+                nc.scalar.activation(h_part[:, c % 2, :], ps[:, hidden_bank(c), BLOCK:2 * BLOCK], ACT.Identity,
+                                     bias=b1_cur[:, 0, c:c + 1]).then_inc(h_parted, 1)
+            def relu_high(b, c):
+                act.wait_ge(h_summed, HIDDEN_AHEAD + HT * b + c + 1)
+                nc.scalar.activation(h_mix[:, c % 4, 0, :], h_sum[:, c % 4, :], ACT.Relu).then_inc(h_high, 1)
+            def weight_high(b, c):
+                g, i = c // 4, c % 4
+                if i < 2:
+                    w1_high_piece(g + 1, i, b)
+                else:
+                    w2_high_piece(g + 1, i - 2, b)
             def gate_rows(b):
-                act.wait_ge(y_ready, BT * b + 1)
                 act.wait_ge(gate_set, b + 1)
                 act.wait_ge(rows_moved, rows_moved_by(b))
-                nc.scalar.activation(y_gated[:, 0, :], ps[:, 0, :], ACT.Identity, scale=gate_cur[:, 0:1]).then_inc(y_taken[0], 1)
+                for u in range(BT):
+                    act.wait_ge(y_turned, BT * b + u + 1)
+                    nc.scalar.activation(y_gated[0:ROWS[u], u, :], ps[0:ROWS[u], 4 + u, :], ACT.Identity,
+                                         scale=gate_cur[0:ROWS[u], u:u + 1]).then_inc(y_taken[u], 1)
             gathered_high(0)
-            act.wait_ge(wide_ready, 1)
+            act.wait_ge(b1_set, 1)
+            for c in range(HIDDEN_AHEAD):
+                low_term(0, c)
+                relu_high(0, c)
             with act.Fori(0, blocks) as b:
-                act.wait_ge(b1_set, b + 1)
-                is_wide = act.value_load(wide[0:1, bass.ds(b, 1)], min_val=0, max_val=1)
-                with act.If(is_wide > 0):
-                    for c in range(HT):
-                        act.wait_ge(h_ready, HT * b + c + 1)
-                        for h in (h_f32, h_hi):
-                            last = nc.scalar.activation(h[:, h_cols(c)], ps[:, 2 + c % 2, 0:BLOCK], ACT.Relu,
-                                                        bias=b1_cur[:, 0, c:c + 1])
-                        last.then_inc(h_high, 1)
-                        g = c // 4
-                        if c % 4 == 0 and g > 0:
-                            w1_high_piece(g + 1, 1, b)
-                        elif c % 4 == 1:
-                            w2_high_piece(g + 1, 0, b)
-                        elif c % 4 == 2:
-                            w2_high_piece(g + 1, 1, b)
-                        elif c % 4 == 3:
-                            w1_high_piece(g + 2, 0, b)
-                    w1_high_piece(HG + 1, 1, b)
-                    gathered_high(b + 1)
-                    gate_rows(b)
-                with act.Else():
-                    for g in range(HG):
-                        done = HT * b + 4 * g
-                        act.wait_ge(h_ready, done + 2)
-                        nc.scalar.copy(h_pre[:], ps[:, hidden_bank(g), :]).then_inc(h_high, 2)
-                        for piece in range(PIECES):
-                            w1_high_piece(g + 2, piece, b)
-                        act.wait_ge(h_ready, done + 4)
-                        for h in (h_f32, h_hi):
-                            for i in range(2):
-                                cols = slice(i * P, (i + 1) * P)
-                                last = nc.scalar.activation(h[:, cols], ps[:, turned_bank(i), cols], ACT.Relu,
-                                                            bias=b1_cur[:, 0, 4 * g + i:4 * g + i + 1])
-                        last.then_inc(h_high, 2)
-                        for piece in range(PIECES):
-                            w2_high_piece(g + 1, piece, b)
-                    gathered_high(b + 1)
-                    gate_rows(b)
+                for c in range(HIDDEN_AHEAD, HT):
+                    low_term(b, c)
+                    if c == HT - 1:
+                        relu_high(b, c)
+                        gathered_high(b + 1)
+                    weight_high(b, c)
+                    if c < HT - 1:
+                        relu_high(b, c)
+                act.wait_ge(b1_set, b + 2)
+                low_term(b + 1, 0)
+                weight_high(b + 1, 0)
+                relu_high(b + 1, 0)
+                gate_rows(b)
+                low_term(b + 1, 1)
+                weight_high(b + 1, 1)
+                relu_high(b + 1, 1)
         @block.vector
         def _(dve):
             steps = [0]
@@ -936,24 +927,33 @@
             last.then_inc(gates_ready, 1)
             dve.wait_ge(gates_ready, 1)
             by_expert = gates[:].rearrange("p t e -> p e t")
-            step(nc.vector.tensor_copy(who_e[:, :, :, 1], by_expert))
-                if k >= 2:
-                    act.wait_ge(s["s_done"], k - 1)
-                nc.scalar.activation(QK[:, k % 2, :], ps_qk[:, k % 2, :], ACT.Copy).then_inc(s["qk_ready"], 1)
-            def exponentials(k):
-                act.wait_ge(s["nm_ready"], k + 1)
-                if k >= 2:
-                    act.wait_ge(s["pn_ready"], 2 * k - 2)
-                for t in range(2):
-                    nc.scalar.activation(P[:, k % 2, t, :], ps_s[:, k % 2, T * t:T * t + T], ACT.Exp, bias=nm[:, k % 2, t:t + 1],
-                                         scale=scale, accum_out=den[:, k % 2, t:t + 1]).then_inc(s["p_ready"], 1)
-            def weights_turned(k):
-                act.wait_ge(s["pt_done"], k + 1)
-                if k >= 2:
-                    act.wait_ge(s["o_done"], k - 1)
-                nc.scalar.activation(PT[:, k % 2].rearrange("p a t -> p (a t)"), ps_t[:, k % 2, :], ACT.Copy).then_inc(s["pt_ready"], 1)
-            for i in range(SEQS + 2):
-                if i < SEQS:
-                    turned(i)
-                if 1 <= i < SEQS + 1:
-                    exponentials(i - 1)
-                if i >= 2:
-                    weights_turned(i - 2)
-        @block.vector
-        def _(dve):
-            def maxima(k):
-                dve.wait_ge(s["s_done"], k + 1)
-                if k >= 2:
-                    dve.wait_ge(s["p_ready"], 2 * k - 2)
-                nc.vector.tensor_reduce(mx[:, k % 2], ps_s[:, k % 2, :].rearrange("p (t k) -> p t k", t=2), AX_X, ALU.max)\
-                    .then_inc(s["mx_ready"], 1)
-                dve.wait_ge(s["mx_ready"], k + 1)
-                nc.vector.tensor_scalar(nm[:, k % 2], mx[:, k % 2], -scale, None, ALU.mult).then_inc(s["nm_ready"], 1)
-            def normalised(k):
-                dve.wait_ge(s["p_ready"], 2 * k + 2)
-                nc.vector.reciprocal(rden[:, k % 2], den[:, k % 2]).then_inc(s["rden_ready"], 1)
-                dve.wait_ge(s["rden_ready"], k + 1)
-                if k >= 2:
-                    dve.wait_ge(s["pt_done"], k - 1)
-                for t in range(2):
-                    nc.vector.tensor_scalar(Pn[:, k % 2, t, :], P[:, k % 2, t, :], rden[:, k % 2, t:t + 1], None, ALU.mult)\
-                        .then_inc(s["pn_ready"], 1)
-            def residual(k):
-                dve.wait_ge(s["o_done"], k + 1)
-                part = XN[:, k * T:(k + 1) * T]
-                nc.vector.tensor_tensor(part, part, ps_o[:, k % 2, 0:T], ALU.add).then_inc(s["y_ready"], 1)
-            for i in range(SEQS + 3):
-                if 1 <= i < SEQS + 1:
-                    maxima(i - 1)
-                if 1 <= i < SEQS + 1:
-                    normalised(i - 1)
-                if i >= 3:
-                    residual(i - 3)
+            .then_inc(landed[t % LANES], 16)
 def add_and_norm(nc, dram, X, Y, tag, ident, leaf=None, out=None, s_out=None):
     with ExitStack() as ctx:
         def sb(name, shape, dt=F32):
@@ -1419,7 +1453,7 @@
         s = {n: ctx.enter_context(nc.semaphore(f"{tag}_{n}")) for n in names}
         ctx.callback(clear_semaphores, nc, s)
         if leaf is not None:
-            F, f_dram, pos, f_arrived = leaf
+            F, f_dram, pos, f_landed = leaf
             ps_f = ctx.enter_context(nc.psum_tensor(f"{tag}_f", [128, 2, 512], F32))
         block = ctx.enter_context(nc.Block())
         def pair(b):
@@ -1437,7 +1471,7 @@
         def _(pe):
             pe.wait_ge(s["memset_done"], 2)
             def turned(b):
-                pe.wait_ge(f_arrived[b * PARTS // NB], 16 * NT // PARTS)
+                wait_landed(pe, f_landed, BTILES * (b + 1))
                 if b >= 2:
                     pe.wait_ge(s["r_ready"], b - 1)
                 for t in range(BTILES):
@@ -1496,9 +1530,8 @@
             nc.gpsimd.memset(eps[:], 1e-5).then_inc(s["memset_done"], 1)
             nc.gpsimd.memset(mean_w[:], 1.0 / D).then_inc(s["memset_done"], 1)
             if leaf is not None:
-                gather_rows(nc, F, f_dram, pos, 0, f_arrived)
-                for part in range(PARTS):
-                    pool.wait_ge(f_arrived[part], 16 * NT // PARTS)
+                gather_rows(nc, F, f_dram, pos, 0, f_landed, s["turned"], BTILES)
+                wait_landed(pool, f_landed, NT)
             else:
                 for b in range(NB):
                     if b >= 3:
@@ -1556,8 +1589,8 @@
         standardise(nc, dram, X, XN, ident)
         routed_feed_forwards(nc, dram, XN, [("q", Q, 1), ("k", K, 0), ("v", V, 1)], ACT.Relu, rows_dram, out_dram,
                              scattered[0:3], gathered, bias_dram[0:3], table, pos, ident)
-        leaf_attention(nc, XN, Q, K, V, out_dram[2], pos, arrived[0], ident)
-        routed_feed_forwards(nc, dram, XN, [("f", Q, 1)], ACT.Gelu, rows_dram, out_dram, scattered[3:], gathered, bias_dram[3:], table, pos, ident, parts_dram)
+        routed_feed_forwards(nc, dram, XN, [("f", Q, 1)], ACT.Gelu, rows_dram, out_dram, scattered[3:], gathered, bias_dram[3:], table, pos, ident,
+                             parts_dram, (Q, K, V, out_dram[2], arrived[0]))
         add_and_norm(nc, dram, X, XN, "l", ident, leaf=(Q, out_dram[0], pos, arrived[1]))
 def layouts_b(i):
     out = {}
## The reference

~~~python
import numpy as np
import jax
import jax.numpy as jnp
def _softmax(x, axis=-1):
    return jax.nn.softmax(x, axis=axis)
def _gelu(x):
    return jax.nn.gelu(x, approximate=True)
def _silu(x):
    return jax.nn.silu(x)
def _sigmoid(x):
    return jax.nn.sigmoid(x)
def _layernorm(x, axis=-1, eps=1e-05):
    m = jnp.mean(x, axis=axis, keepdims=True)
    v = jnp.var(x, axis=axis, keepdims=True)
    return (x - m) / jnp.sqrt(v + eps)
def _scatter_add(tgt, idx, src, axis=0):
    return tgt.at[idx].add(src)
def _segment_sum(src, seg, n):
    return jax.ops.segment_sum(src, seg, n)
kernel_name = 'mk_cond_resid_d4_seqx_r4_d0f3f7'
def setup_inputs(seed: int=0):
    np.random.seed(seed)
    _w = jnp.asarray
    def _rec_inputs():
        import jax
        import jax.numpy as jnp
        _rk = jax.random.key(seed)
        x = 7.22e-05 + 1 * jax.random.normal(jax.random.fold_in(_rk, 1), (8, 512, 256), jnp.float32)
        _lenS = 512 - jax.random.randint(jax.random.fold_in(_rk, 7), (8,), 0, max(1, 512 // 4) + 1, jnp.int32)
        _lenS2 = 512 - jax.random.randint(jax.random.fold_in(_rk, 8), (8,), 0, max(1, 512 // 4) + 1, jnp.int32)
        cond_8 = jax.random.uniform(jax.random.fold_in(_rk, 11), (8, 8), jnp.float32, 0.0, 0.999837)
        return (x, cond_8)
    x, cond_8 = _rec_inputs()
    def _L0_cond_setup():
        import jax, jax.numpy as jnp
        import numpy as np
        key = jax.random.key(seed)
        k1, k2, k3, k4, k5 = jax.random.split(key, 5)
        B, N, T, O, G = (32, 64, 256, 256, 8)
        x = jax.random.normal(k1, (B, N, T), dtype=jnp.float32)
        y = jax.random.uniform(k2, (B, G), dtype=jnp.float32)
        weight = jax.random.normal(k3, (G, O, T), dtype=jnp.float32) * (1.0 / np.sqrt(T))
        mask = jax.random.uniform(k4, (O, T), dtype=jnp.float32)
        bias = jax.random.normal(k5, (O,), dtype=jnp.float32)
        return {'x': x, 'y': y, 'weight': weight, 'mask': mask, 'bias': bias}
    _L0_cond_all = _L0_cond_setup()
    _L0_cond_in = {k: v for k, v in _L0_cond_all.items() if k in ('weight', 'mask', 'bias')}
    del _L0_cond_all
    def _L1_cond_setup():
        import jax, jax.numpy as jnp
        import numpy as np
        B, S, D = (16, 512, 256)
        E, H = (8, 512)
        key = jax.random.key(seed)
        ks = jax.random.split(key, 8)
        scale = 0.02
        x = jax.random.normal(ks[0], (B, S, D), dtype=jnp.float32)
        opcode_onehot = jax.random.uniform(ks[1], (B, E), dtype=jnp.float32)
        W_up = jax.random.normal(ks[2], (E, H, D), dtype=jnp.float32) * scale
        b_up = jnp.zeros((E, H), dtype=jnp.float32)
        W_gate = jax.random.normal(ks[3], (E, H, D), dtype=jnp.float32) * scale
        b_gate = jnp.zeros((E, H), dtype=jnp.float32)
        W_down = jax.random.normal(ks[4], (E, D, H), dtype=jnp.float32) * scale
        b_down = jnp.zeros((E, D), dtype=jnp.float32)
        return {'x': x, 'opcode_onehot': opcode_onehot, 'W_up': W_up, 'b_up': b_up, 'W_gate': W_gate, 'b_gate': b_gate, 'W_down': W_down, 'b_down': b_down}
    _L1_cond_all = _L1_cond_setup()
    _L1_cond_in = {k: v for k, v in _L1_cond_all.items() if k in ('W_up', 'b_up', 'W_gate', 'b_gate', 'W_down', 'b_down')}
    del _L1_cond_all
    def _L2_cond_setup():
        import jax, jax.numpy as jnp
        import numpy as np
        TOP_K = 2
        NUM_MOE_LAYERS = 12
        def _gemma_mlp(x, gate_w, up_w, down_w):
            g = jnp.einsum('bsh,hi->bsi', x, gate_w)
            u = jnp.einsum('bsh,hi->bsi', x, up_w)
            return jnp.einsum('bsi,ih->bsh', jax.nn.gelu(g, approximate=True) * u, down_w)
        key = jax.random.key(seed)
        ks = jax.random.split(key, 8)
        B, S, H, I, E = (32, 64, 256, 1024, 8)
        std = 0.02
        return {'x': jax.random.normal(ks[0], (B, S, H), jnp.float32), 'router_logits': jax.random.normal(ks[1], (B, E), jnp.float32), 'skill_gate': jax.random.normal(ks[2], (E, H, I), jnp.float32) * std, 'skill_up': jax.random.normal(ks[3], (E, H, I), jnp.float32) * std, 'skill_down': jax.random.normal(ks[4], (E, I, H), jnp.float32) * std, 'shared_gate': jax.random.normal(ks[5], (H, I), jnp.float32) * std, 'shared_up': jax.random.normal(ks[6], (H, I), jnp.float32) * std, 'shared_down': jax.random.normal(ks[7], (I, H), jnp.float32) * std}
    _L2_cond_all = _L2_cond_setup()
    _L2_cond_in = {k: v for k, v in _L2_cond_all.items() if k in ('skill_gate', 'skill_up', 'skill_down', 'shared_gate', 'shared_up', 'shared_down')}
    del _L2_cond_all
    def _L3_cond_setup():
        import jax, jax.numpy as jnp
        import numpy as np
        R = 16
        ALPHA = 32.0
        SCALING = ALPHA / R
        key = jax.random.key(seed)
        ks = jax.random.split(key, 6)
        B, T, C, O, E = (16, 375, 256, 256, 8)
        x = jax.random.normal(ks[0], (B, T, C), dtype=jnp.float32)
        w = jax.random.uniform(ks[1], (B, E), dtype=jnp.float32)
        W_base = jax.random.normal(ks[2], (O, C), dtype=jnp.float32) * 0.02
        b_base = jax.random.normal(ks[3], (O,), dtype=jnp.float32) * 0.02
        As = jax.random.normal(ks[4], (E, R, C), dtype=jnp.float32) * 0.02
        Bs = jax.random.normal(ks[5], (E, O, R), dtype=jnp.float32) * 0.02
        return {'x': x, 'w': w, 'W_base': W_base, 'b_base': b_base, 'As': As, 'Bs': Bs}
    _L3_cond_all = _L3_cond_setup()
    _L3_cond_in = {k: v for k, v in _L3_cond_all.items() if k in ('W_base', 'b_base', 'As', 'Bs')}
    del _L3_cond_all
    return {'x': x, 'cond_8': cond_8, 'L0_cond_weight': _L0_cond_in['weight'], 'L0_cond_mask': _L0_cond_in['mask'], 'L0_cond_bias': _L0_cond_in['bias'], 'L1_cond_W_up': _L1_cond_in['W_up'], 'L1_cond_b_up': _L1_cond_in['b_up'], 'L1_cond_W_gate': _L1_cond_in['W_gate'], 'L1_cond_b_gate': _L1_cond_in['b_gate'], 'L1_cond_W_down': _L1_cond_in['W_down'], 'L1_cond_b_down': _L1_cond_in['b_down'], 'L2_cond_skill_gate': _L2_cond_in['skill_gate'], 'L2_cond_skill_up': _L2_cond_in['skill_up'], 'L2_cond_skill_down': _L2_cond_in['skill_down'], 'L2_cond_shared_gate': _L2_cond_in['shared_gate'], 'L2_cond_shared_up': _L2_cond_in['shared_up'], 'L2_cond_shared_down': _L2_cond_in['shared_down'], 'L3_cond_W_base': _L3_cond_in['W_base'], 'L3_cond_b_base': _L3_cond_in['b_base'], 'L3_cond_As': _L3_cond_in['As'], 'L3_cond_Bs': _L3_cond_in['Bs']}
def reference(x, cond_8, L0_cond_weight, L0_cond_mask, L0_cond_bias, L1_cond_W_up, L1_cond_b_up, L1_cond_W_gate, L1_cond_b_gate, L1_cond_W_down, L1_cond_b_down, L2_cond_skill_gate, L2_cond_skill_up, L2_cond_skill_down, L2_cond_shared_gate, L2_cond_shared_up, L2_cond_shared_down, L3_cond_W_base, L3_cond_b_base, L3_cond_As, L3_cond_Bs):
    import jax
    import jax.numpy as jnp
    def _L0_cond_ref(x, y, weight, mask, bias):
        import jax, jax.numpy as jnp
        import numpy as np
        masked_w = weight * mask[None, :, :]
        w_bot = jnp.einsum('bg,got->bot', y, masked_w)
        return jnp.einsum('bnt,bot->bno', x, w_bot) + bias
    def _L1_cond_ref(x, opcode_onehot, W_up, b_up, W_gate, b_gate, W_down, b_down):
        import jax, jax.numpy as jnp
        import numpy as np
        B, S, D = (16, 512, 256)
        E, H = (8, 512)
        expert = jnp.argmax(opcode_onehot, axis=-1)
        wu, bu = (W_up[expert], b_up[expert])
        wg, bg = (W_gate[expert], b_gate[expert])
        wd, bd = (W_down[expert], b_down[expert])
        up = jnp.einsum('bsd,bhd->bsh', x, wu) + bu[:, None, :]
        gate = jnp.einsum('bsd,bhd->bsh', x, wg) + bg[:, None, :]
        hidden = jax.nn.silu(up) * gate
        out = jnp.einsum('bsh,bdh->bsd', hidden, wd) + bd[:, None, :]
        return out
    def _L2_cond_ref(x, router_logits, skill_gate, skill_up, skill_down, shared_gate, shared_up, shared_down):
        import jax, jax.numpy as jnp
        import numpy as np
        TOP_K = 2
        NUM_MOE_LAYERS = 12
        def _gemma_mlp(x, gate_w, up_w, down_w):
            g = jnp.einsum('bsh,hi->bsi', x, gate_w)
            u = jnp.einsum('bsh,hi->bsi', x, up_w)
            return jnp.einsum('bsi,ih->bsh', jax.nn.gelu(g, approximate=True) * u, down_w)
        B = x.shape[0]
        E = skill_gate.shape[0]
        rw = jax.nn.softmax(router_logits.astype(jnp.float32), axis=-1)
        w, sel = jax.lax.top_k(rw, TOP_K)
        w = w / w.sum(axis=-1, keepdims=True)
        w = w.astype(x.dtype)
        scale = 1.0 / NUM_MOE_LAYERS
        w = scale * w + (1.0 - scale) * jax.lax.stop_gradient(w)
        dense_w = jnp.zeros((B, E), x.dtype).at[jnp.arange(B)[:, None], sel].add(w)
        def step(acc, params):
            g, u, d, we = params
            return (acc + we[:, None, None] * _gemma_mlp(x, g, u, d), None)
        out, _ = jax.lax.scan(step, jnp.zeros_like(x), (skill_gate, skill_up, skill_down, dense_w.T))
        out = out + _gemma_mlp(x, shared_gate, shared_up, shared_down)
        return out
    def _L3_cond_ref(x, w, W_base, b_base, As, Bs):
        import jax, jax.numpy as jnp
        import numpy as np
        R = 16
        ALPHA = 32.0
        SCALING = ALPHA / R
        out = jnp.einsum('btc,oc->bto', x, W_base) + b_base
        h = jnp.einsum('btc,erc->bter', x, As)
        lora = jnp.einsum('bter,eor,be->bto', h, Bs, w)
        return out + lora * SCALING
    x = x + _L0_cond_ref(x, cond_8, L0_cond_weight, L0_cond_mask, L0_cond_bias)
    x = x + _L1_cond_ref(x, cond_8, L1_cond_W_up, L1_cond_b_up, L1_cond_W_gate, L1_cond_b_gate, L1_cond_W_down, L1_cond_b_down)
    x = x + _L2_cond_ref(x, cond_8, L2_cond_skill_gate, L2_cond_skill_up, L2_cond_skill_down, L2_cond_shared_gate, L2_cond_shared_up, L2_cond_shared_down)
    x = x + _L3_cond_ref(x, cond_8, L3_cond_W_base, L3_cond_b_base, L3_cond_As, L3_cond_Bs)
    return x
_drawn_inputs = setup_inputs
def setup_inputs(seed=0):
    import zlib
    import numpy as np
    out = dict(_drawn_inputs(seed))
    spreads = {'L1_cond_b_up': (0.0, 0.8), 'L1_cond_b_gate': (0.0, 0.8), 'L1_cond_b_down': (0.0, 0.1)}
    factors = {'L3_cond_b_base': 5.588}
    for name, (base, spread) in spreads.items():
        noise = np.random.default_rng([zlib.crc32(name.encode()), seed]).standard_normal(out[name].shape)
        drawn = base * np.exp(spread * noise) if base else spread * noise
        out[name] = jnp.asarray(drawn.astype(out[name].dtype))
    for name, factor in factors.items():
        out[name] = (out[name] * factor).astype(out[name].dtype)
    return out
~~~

===============

■ **Work required**
Search the lines above for the string "randint", then show every one that has it.

■ **Answer section**
        _lenS = 512 - jax.random.randint(jax.random.fold_in(_rk, 7), (8,), 0, max(1, 512 // 4) + 1, jnp.int32)
        _lenS2 = 512 - jax.random.randint(jax.random.fold_in(_rk, 8), (8,), 0, max(1, 512 // 4) + 1, jnp.int32)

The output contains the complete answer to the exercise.